11 KiB
Databases
"Database" is a catch-all term referring to traditional RDBMS as well as K/V
stores, document databases, and other "NoSQL" storages. There are many external
database systems as well as browser APIs like WebSQL and localStorage
This demo discusses general strategies and provides examples for a variety of database systems. The examples are merely intended to demonstrate very basic functionality.
Structured Tables
Database tables are a common import and export target for spreadsheets. One common representation of a database table is an array of JS objects whose keys are column headers and whose values are the underlying data values. For example,
Name | Index |
---|---|
Barack Obama | 44 |
Donald Trump | 45 |
is naturally represented as an array of objects
[
{ Name: "Barack Obama", Index: 44 },
{ Name: "Donald Trump", Index: 45 }
]
The sheet_to_json
and json_to_sheet
helper functions work with objects of
similar shape, converting to and from worksheet objects. The corresponding
worksheet would include a header row for the labels:
XXX| A | B |
---+--------------+-------+
1 | Name | Index |
2 | Barack Obama | 44 |
3 | Donald Trump | 45 |
Building Schemas from Worksheets
The sheet_to_json
helper function generates arrays of JS objects that can be
scanned to determine the column "types", and there are third-party connectors
that can push arrays of JS objects to database tables.
The sexql
browser demo uses WebSQL, which is
limited to the SQLite fundamental types.
Implementation details (click to show)
The sexql
schema builder scans the first row to find headers:
if(!ws || !ws['!ref']) return;
var range = XLSX.utils.decode_range(ws['!ref']);
if(!range || !range.s || !range.e || range.s > range.e) return;
var R = range.s.r, C = range.s.c;
var names = new Array(range.e.c-range.s.c+1);
for(C = range.s.c; C<= range.e.c; ++C){
var addr = XLSX.utils.encode_cell({c:C,r:R});
names[C-range.s.c] = ws[addr] ? ws[addr].v : XLSX.utils.encode_col(C);
}
After finding the headers, a deduplication step ensures that data is not lost.

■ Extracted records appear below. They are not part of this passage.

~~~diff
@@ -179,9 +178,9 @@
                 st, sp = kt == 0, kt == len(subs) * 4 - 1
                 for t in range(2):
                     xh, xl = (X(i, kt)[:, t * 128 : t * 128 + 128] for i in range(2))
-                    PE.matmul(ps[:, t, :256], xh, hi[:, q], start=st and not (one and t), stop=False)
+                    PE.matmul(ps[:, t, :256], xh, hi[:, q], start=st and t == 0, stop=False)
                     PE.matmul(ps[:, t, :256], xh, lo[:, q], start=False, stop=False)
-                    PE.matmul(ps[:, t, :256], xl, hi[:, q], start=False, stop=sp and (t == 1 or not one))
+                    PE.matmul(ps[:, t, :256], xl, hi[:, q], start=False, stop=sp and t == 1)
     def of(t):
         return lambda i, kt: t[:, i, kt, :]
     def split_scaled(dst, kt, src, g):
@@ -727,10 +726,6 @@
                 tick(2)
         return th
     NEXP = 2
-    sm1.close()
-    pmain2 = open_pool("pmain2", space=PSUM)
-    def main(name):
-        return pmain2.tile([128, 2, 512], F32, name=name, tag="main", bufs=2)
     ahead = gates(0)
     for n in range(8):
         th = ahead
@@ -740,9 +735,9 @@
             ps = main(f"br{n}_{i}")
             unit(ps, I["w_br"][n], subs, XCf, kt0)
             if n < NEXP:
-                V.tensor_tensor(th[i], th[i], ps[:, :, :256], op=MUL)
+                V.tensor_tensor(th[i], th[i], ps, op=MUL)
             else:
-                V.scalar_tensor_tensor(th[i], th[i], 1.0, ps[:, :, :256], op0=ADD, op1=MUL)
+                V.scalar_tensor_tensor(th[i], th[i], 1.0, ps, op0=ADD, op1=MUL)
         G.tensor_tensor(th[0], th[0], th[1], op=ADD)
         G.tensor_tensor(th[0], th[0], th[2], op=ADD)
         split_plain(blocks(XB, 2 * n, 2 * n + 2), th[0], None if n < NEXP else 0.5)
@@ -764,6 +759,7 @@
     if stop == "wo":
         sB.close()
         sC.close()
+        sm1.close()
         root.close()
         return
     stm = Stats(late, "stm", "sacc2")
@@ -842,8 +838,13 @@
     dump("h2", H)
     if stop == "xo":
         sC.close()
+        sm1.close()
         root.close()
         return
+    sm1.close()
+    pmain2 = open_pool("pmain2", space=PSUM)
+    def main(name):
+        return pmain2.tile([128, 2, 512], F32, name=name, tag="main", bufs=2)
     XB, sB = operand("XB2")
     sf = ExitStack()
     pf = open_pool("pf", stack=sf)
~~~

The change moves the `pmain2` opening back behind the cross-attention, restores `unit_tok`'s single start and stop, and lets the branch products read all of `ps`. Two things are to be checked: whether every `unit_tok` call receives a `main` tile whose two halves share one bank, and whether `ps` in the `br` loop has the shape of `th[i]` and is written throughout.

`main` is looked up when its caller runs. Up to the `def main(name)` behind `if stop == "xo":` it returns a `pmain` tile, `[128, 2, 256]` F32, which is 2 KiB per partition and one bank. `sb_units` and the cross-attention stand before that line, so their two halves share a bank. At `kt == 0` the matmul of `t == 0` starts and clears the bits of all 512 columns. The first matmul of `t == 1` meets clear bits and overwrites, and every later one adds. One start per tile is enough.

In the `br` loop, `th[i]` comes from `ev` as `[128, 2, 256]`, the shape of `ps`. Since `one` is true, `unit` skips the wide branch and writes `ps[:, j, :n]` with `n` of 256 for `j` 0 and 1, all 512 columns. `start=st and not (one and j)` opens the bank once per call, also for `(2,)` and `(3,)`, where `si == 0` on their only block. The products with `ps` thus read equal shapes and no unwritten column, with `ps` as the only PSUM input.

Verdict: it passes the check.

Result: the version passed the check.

Duplicate headers will be suffixed with _1
, _2
, etc.
for(var i = 0; i < names.length; ++i) if(names.indexOf(names[i]) < i)
for(var j = 0; j < names.length; ++j) {
var _name = names[i] + "_" + (j+1);
if(names.indexOf(_name) > -1) continue;
names[i] = _name;
}
A column-major walk helps determine the data type. For SQLite the only relevant
data types are REAL
and TEXT
. If a string or date or error is seen in any
value of a column, the column is marked as TEXT
:
var types = new Array(range.e.c-range.s.c+1);
for(C = range.s.c; C<= range.e.c; ++C) {
var seen = {}, _type = "";
for(R = range.s.r+1; R<= range.e.r; ++R)
seen[(ws[XLSX.utils.encode_cell({c:C,r:R})]||{t:"z"}).t] = true;
if(seen.s || seen.str) _type = "TEXT";
else if(seen.n + seen.b + seen.d + seen.e > 1) _type = "TEXT";
else switch(true) {
case seen.b:
case seen.n: _type = "REAL"; break;
case seen.e: _type = "TEXT"; break;
case seen.d: _type = "TEXT"; break;
}
types[C-range.s.c] = _type || "TEXT";
}
The included SheetJSSQL.js
script demonstrates SQL statement generation.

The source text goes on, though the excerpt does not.